Scan the entries below. Return every line that includes "overwrites".

- _Data extracts_
"""
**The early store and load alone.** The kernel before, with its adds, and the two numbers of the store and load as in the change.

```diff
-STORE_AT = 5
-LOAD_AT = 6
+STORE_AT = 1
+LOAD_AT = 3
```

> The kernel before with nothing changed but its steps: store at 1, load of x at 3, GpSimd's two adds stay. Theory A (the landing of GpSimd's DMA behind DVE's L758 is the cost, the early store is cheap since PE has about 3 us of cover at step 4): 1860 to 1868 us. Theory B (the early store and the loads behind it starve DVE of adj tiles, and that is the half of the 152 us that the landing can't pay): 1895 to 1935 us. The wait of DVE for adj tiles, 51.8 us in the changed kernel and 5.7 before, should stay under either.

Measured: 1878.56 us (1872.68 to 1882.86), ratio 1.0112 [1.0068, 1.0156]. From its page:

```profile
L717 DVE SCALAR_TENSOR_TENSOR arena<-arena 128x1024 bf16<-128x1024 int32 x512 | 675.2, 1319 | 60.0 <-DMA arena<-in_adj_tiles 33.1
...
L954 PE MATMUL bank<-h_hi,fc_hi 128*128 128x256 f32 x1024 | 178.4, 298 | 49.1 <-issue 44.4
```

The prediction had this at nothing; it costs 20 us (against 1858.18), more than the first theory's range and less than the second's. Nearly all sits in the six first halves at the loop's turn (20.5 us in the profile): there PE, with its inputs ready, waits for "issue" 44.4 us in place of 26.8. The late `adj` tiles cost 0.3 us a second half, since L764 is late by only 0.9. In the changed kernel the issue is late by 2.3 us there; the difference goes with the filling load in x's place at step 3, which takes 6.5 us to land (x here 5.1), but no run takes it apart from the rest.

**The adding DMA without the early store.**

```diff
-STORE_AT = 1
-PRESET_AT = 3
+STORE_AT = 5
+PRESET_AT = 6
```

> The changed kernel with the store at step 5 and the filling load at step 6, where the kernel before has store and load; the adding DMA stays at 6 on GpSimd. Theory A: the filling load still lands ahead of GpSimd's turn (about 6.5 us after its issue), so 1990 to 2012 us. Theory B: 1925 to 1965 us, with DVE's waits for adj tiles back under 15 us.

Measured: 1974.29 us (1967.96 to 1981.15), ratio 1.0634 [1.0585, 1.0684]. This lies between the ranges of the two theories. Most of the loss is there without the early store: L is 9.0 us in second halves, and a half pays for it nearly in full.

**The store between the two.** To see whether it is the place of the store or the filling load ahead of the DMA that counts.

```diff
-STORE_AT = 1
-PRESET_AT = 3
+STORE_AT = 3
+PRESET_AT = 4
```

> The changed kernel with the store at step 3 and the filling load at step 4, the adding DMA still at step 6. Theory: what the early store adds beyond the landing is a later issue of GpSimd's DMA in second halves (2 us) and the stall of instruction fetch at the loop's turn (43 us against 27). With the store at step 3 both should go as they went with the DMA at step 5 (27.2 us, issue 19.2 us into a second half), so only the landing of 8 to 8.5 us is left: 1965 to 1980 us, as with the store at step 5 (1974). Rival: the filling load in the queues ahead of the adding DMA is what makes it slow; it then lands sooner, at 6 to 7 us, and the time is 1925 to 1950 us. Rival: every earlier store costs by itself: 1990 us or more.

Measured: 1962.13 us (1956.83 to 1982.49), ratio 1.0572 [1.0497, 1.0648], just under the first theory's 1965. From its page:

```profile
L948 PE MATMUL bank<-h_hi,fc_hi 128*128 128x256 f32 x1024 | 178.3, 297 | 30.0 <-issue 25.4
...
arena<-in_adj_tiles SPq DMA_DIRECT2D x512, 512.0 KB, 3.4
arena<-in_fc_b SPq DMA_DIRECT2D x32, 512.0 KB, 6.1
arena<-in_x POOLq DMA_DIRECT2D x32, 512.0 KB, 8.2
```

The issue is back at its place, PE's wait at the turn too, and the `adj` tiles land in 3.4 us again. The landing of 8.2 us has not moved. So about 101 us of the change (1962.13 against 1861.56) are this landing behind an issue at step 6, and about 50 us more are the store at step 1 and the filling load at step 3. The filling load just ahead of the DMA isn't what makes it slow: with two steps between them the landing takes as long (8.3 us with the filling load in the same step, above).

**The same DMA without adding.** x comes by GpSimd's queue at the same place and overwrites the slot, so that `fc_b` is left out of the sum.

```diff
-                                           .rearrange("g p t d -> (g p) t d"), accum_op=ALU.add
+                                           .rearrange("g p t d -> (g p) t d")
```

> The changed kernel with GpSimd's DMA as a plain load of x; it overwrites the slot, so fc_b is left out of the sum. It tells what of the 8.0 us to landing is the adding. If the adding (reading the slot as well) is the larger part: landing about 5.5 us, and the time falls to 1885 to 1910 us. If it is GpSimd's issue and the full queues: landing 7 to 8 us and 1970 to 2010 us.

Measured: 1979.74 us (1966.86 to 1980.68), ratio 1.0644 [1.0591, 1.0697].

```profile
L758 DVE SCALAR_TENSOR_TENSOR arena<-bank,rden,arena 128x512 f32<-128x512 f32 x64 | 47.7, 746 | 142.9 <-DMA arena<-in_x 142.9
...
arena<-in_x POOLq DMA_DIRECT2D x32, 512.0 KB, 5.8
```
"""
- _Exercise result_
**The same DMA without adding.** x comes by GpSimd's queue at the same place and overwrites the slot, so that `fc_b` is left out of the sum.
> The changed kernel with GpSimd's DMA as a plain load of x; it overwrites the slot, so fc_b is left out of the sum. It tells what of the 8.0 us to landing is the adding. If the adding (reading the slot as well) is the larger part: landing about 5.5 us, and the time falls to 1885 to 1910 us. If it is GpSimd's issue and the full queues: landing 7 to 8 us and 1970 to 2010 us.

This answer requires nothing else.